The entries below hold a line with "which DVE posts." and a line with "rounds 4 and 5.". Return those lines and all that lie between them, exactly and only.

********

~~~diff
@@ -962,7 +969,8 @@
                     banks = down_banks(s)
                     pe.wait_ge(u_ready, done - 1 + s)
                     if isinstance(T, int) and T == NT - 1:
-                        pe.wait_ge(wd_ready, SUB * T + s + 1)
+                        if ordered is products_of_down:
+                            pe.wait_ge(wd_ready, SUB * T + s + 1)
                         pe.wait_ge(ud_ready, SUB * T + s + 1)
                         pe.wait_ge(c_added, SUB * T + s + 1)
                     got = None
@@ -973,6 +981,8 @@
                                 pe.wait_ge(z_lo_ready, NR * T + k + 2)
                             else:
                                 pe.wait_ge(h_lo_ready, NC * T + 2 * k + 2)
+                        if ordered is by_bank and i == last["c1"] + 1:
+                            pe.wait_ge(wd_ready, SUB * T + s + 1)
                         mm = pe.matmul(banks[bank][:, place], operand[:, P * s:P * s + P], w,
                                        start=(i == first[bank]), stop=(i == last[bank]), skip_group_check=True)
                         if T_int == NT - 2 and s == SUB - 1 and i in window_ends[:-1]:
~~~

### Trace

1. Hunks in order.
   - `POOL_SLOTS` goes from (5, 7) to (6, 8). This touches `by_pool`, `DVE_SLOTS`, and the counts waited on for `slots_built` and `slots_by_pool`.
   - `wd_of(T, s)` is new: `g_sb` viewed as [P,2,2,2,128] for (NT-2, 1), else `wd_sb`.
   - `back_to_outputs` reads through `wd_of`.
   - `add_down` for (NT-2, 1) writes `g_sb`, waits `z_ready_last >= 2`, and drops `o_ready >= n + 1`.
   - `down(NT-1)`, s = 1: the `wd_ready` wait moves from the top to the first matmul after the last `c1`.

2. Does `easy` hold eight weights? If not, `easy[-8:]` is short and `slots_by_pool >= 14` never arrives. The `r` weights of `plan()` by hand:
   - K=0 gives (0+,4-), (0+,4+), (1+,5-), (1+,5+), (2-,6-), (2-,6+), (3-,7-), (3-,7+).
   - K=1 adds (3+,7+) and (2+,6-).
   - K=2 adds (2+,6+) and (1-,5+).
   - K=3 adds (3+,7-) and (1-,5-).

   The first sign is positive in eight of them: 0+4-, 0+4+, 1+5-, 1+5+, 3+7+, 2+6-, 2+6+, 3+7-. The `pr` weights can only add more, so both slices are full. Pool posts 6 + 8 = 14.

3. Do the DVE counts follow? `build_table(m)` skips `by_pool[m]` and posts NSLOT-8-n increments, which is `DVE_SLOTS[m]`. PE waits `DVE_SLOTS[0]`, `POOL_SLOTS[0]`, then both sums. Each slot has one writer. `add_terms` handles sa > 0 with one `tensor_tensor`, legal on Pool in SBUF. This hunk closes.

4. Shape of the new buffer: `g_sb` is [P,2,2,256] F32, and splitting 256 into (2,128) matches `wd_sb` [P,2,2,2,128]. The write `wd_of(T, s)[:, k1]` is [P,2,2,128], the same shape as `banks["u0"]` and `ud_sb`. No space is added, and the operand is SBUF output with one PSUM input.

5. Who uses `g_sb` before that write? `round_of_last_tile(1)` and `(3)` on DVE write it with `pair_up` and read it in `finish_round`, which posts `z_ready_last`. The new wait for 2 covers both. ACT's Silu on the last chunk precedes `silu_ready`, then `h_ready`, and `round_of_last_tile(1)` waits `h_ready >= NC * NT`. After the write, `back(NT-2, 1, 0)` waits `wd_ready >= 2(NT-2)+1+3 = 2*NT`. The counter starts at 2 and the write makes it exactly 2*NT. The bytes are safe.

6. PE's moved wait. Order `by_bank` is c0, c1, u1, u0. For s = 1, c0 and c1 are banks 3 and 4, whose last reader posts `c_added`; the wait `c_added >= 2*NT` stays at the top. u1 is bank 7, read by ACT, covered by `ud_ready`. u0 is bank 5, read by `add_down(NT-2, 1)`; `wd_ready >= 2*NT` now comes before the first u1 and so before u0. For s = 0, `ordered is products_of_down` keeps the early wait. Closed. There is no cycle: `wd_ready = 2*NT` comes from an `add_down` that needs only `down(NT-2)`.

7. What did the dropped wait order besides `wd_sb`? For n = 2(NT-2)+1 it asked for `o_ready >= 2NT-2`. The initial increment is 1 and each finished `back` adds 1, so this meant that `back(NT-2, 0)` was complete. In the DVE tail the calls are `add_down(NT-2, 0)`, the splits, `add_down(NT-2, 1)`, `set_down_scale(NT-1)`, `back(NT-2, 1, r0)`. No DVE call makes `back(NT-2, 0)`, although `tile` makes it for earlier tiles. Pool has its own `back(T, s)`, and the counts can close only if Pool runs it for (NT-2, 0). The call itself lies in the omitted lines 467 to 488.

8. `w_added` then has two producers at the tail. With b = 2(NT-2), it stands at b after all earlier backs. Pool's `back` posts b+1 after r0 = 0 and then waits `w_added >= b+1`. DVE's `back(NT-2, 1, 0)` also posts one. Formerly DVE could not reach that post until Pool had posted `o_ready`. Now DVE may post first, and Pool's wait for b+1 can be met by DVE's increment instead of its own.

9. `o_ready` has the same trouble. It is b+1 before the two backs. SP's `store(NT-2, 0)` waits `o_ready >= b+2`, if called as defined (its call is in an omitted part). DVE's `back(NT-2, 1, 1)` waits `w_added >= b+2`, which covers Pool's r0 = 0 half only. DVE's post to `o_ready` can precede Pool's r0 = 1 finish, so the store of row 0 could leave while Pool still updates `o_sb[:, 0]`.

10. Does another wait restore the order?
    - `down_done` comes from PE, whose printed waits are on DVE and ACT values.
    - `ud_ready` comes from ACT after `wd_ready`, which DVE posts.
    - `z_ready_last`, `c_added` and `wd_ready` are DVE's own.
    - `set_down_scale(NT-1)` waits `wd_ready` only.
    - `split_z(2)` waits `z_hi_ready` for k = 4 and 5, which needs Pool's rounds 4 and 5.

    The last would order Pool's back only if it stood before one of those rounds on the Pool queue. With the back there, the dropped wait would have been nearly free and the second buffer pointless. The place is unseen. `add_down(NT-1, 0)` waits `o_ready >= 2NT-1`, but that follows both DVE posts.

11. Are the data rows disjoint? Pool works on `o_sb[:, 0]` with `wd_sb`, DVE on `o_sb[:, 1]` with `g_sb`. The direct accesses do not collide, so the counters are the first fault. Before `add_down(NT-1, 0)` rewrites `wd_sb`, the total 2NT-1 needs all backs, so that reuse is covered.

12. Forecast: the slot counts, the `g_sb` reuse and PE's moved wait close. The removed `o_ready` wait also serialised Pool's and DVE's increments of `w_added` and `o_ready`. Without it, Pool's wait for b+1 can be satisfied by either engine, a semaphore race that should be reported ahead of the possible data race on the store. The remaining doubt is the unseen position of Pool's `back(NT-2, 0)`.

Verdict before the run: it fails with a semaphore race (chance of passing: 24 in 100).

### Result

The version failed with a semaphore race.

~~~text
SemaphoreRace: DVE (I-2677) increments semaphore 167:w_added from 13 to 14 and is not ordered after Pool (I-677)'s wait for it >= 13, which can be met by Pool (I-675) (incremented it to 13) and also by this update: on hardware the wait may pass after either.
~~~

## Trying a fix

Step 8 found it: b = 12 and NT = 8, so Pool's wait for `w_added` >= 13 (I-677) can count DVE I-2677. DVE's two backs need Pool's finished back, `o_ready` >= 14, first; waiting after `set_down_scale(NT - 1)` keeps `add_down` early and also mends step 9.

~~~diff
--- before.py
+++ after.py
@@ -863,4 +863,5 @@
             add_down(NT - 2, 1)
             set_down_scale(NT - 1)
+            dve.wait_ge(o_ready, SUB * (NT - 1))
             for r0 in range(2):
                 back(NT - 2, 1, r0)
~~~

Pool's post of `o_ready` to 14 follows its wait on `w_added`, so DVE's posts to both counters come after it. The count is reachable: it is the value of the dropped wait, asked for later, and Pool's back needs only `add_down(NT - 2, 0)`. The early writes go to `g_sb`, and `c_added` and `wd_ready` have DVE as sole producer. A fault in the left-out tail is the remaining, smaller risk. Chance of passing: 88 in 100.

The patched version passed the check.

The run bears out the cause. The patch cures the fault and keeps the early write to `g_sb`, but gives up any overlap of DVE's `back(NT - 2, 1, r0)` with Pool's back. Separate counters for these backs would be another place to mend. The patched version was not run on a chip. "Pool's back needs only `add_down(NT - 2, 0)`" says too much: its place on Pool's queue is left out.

********

● Solution to the exercise:
    - `ud_ready` comes from ACT after `wd_ready`, which DVE posts.
    - `z_ready_last`, `c_added` and `wd_ready` are DVE's own.
    - `set_down_scale(NT-1)` waits `wd_ready` only.
    - `split_z(2)` waits `z_hi_ready` for k = 4 and 5, which needs Pool's rounds 4 and 5.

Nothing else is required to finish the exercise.